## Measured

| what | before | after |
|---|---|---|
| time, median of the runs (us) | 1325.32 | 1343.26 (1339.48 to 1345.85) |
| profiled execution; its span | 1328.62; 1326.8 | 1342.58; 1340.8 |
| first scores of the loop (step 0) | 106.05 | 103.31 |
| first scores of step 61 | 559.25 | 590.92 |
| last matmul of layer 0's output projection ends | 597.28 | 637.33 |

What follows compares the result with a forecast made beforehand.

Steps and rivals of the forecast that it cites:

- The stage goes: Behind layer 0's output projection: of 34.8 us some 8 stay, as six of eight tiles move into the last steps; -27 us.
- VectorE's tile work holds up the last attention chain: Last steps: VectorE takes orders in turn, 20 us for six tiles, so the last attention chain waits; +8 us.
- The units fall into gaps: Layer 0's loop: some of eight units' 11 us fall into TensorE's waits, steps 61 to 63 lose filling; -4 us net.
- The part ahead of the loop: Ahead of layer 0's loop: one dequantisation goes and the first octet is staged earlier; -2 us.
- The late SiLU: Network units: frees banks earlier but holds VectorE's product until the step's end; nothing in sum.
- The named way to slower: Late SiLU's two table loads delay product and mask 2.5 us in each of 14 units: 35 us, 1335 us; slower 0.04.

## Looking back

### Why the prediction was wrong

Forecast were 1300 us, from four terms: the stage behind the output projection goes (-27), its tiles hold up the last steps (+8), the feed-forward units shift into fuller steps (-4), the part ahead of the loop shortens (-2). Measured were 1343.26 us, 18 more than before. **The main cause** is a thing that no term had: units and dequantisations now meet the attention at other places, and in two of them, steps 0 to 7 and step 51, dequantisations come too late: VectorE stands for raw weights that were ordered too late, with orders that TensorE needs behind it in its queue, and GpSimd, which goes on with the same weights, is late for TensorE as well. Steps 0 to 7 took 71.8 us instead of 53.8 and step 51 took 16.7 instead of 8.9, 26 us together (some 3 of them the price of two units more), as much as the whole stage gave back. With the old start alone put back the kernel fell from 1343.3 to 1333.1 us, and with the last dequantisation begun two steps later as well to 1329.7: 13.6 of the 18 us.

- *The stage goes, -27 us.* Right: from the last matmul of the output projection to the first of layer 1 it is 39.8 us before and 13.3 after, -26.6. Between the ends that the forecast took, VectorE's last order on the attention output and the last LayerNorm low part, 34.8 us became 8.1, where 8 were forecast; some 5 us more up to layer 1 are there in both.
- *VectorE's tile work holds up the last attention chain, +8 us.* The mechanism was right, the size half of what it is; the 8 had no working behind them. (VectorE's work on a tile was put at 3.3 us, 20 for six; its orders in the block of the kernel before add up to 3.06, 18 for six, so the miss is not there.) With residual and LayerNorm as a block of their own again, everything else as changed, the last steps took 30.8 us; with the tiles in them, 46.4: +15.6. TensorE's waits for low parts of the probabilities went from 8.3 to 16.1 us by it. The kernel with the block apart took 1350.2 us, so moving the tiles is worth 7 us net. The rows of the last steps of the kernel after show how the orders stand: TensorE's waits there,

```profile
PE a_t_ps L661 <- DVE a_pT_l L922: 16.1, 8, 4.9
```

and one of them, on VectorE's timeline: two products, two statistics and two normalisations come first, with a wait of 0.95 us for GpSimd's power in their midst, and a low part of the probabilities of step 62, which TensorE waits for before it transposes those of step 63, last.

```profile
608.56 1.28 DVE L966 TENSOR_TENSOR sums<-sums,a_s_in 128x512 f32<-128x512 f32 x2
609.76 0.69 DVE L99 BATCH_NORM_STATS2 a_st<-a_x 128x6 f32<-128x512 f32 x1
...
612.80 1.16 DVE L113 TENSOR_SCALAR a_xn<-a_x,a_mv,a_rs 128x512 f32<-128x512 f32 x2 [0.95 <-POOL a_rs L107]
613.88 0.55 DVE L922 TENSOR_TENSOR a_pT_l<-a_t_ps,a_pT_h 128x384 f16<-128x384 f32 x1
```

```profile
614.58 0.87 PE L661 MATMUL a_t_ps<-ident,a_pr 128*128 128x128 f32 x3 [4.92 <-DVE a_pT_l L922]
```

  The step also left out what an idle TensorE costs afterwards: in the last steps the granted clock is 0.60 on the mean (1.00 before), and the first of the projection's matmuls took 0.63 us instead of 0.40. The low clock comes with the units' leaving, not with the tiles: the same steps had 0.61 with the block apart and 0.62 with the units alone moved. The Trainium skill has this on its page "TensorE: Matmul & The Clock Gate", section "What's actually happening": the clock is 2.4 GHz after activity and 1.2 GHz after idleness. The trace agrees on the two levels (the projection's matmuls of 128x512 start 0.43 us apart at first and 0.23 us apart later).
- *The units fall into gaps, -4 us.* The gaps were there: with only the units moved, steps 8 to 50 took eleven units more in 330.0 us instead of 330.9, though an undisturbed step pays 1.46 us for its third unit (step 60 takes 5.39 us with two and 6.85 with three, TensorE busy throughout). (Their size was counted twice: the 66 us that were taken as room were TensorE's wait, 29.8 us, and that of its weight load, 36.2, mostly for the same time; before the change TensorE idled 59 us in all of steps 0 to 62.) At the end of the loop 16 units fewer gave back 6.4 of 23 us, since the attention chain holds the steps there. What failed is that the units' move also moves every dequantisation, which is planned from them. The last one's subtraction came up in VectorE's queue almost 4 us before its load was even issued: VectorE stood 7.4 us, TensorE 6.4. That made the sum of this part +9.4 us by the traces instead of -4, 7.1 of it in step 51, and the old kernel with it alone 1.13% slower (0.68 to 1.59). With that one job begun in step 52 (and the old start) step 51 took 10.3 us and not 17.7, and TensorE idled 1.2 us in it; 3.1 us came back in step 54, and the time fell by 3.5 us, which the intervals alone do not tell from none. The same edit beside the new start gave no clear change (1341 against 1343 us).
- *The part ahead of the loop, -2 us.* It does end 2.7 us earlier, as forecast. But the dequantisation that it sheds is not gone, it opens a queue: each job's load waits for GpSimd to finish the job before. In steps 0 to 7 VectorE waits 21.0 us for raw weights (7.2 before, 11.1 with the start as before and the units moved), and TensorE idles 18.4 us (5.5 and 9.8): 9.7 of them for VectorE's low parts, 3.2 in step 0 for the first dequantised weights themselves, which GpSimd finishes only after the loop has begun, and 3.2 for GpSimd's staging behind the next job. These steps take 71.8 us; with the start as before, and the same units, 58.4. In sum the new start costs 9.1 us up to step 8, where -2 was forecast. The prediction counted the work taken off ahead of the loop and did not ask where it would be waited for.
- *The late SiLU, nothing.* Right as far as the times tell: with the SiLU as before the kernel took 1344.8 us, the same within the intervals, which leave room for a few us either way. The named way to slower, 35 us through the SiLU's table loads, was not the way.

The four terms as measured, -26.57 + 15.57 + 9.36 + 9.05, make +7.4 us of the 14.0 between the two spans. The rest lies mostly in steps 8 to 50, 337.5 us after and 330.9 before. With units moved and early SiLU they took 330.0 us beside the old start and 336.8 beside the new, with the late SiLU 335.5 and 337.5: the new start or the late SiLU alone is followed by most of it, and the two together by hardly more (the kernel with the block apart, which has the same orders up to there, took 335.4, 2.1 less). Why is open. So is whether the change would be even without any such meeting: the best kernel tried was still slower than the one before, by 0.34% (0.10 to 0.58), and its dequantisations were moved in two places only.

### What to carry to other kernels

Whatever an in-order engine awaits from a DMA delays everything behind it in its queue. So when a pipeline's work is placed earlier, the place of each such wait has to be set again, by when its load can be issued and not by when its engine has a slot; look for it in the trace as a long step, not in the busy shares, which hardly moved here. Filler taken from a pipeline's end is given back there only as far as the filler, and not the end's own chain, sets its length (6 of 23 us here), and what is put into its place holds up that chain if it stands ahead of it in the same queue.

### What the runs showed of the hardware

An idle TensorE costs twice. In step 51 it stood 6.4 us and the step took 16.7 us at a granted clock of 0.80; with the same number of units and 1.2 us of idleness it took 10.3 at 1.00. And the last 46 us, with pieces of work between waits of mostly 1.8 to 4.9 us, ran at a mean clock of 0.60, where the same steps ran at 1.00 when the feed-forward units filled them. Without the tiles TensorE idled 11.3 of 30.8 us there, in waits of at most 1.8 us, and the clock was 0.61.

- - - - -

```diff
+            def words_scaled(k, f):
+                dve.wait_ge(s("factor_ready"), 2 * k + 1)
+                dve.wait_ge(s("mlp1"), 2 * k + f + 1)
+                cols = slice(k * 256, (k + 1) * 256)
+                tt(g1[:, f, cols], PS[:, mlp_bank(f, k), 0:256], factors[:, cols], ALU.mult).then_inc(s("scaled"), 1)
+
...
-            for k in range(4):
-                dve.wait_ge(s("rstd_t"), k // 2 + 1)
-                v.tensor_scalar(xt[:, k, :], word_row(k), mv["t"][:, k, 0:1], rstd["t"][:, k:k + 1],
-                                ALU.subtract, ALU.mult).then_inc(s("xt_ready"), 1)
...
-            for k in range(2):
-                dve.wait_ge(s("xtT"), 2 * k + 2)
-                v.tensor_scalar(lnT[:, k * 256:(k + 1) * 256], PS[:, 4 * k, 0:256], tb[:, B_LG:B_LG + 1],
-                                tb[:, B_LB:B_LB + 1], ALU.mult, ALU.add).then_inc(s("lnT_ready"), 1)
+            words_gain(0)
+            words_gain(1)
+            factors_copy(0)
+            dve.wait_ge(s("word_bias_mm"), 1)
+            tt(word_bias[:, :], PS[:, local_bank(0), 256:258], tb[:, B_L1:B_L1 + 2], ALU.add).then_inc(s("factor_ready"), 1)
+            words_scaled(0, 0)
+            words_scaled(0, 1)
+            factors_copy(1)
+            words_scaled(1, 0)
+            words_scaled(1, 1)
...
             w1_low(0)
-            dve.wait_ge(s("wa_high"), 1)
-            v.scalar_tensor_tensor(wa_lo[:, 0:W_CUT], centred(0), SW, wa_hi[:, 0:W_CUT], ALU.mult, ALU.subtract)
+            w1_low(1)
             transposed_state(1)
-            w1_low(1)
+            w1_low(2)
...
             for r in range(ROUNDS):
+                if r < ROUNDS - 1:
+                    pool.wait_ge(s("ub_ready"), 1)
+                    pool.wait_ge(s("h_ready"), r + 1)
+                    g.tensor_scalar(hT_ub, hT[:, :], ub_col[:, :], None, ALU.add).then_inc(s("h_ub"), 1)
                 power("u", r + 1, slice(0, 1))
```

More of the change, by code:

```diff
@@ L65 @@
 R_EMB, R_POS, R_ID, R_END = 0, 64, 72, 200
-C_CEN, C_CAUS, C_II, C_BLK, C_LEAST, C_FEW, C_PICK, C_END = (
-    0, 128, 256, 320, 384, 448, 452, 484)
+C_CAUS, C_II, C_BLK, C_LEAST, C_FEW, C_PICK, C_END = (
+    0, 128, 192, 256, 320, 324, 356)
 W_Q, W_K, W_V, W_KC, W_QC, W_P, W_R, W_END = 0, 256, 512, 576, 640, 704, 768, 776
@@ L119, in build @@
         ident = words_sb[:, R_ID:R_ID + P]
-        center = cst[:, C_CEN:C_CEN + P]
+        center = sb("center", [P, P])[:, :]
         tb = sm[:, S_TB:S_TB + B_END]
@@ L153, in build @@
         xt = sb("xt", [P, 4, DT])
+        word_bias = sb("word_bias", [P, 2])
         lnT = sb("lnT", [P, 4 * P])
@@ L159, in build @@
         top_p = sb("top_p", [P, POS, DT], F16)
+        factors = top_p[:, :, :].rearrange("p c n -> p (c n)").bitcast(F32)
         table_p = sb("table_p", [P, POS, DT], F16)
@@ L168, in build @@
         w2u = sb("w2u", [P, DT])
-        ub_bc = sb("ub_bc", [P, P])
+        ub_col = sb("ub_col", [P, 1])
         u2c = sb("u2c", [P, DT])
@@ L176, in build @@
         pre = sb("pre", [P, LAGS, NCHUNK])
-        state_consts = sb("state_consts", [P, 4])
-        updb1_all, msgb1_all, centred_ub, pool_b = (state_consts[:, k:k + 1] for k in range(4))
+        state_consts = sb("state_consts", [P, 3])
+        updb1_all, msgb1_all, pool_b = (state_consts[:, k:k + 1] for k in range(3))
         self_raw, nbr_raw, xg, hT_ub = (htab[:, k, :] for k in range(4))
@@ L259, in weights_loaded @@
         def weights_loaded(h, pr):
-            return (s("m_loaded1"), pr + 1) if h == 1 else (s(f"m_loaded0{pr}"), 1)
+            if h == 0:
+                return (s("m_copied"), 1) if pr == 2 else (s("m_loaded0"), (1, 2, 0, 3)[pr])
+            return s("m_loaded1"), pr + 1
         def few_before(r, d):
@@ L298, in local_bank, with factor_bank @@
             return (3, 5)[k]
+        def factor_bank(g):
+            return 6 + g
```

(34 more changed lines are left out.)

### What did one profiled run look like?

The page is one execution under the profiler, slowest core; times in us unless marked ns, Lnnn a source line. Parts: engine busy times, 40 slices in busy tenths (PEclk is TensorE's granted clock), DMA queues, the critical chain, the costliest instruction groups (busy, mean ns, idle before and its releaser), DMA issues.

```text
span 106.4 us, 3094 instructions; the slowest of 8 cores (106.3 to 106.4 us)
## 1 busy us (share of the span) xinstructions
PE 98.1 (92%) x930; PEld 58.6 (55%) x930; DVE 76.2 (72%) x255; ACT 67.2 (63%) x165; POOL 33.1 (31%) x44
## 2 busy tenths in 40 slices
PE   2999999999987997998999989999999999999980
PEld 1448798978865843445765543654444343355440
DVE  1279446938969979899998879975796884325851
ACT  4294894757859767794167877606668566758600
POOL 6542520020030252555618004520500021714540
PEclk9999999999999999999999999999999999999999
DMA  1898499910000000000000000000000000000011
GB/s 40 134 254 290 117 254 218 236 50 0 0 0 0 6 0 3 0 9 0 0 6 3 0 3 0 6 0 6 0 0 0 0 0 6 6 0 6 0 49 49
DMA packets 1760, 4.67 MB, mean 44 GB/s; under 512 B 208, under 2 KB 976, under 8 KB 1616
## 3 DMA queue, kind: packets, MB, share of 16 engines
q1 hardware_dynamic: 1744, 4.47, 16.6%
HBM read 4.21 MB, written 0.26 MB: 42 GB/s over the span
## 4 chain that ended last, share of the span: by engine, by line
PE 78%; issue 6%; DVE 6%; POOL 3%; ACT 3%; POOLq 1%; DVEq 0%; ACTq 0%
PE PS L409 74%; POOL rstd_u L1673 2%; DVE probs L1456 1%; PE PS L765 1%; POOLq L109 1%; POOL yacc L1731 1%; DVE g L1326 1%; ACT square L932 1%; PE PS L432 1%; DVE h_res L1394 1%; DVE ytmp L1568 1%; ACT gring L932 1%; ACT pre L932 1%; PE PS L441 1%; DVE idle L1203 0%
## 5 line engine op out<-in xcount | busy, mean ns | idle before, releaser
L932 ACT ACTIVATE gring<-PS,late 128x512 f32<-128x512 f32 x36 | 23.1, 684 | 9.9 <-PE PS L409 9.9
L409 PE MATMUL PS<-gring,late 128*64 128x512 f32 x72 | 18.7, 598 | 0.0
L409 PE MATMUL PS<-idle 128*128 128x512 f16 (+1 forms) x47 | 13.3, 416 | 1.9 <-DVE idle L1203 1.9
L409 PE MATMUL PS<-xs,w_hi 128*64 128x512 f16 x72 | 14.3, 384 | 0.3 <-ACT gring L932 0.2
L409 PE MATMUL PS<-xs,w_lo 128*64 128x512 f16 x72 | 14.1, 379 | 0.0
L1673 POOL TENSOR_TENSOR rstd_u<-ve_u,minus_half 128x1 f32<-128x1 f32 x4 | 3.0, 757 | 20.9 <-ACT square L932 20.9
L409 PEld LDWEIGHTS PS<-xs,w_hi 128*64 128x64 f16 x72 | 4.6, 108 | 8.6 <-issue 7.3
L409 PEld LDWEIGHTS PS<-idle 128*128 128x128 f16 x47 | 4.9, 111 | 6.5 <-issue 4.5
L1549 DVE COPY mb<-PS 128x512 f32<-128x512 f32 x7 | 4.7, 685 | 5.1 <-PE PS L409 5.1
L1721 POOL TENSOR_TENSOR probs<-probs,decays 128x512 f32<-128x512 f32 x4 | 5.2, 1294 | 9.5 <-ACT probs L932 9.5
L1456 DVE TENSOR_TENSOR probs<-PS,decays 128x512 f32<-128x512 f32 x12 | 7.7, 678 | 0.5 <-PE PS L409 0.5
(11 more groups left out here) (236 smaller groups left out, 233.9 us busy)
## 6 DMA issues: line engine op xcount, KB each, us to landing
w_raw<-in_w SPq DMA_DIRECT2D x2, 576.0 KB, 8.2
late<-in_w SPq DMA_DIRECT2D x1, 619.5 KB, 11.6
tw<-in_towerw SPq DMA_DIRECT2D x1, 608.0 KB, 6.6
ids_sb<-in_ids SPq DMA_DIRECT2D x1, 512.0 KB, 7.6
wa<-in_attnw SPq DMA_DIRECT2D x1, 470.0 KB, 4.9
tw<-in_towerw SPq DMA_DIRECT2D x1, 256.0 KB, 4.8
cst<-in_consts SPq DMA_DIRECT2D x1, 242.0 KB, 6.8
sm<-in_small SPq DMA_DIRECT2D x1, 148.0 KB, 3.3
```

- - - - -

Which lines in the records above contain the string "center"? Copy each one.

THE ANSWER »
-        center = cst[:, C_CEN:C_CEN + P]
+        center = sb("center", [P, P])[:, :]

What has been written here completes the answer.